===== Data to examine

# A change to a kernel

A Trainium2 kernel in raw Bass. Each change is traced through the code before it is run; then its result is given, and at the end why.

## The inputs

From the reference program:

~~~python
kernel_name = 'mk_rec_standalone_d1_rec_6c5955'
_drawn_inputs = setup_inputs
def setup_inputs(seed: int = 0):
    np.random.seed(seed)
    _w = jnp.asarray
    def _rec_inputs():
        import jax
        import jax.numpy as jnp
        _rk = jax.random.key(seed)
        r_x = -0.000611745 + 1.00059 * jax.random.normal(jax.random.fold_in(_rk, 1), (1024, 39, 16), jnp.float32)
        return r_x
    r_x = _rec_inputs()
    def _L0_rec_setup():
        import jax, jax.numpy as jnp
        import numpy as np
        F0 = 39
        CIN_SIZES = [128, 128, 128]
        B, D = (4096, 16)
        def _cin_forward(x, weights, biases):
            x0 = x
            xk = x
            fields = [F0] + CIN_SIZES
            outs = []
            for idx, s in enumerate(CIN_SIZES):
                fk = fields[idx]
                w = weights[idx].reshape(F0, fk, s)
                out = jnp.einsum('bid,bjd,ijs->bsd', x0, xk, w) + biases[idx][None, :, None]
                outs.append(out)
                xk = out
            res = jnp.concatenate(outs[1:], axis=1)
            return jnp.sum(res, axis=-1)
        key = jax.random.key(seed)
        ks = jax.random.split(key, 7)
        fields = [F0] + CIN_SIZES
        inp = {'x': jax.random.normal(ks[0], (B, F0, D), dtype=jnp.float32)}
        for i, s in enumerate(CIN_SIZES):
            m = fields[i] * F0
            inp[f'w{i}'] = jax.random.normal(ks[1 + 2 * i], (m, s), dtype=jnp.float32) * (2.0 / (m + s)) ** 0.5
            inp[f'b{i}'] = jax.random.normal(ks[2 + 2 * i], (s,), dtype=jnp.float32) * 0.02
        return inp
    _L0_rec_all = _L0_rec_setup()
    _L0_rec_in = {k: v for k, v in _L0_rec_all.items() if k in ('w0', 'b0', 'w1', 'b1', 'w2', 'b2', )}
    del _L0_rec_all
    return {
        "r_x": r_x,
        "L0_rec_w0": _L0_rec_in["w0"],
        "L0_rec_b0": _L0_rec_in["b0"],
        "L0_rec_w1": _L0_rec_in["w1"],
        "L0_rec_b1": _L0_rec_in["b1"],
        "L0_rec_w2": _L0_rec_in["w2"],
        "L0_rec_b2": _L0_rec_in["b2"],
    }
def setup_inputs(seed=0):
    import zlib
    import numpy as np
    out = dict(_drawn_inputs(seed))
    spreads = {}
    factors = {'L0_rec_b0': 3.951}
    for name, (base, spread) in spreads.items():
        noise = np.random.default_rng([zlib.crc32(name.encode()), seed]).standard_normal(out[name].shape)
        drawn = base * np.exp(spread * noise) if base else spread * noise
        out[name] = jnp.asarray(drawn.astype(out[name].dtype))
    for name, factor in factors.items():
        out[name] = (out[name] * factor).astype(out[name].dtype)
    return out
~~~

==========

§ **Assigned task**
Reproduce every record, making sure each one stays exactly the same.

§ **Answer for this exercise**
# A change to a kernel

A Trainium2 kernel in raw Bass. Each change is traced through the code before it is run; then its result is given, and at the end why.

## The inputs

From the reference program:

~~~python
kernel_name = 'mk_rec_standalone_d1_rec_6c5955'
_drawn_inputs = setup_inputs
def setup_inputs(seed: int = 0):
    np.random.seed(seed)
    _w = jnp.asarray
    def _rec_inputs():
        import jax
        import jax.numpy as jnp
        _rk = jax.random.key(seed)
        r_x = -0.000611745 + 1.00059 * jax.random.normal(jax.random.fold_in(_rk, 1), (1024, 39, 16), jnp.float32)
        return r_x
    r_x = _rec_inputs()
    def _L0_rec_setup():
        import jax, jax.numpy as jnp
        import numpy as np
        F0 = 39
        CIN_SIZES = [128, 128, 128]
        B, D = (4096, 16)
        def _cin_forward(x, weights, biases):
            x0 = x
            xk = x
            fields = [F0] + CIN_SIZES
            outs = []
            for idx, s in enumerate(CIN_SIZES):
                fk = fields[idx]
                w = weights[idx].reshape(F0, fk, s)
                out = jnp.einsum('bid,bjd,ijs->bsd', x0, xk, w) + biases[idx][None, :, None]
                outs.append(out)
                xk = out
            res = jnp.concatenate(outs[1:], axis=1)
            return jnp.sum(res, axis=-1)
        key = jax.random.key(seed)
        ks = jax.random.split(key, 7)
        fields = [F0] + CIN_SIZES
        inp = {'x': jax.random.normal(ks[0], (B, F0, D), dtype=jnp.float32)}
        for i, s in enumerate(CIN_SIZES):
            m = fields[i] * F0
            inp[f'w{i}'] = jax.random.normal(ks[1 + 2 * i], (m, s), dtype=jnp.float32) * (2.0 / (m + s)) ** 0.5
            inp[f'b{i}'] = jax.random.normal(ks[2 + 2 * i], (s,), dtype=jnp.float32) * 0.02
        return inp
    _L0_rec_all = _L0_rec_setup()
    _L0_rec_in = {k: v for k, v in _L0_rec_all.items() if k in ('w0', 'b0', 'w1', 'b1', 'w2', 'b2', )}
    del _L0_rec_all
    return {
        "r_x": r_x,
        "L0_rec_w0": _L0_rec_in["w0"],
        "L0_rec_b0": _L0_rec_in["b0"],
        "L0_rec_w1": _L0_rec_in["w1"],
        "L0_rec_b1": _L0_rec_in["b1"],
        "L0_rec_w2": _L0_rec_in["w2"],
        "L0_rec_b2": _L0_rec_in["b2"],
    }
def setup_inputs(seed=0):
    import zlib
    import numpy as np
    out = dict(_drawn_inputs(seed))
    spreads = {}
    factors = {'L0_rec_b0': 3.951}
    for name, (base, spread) in spreads.items():
        noise = np.random.default_rng([zlib.crc32(name.encode()), seed]).standard_normal(out[name].shape)
        drawn = base * np.exp(spread * noise) if base else spread * noise
        out[name] = jnp.asarray(drawn.astype(out[name].dtype))
    for name, factor in factors.items():
        out[name] = (out[name] * factor).astype(out[name].dtype)
    return out
~~~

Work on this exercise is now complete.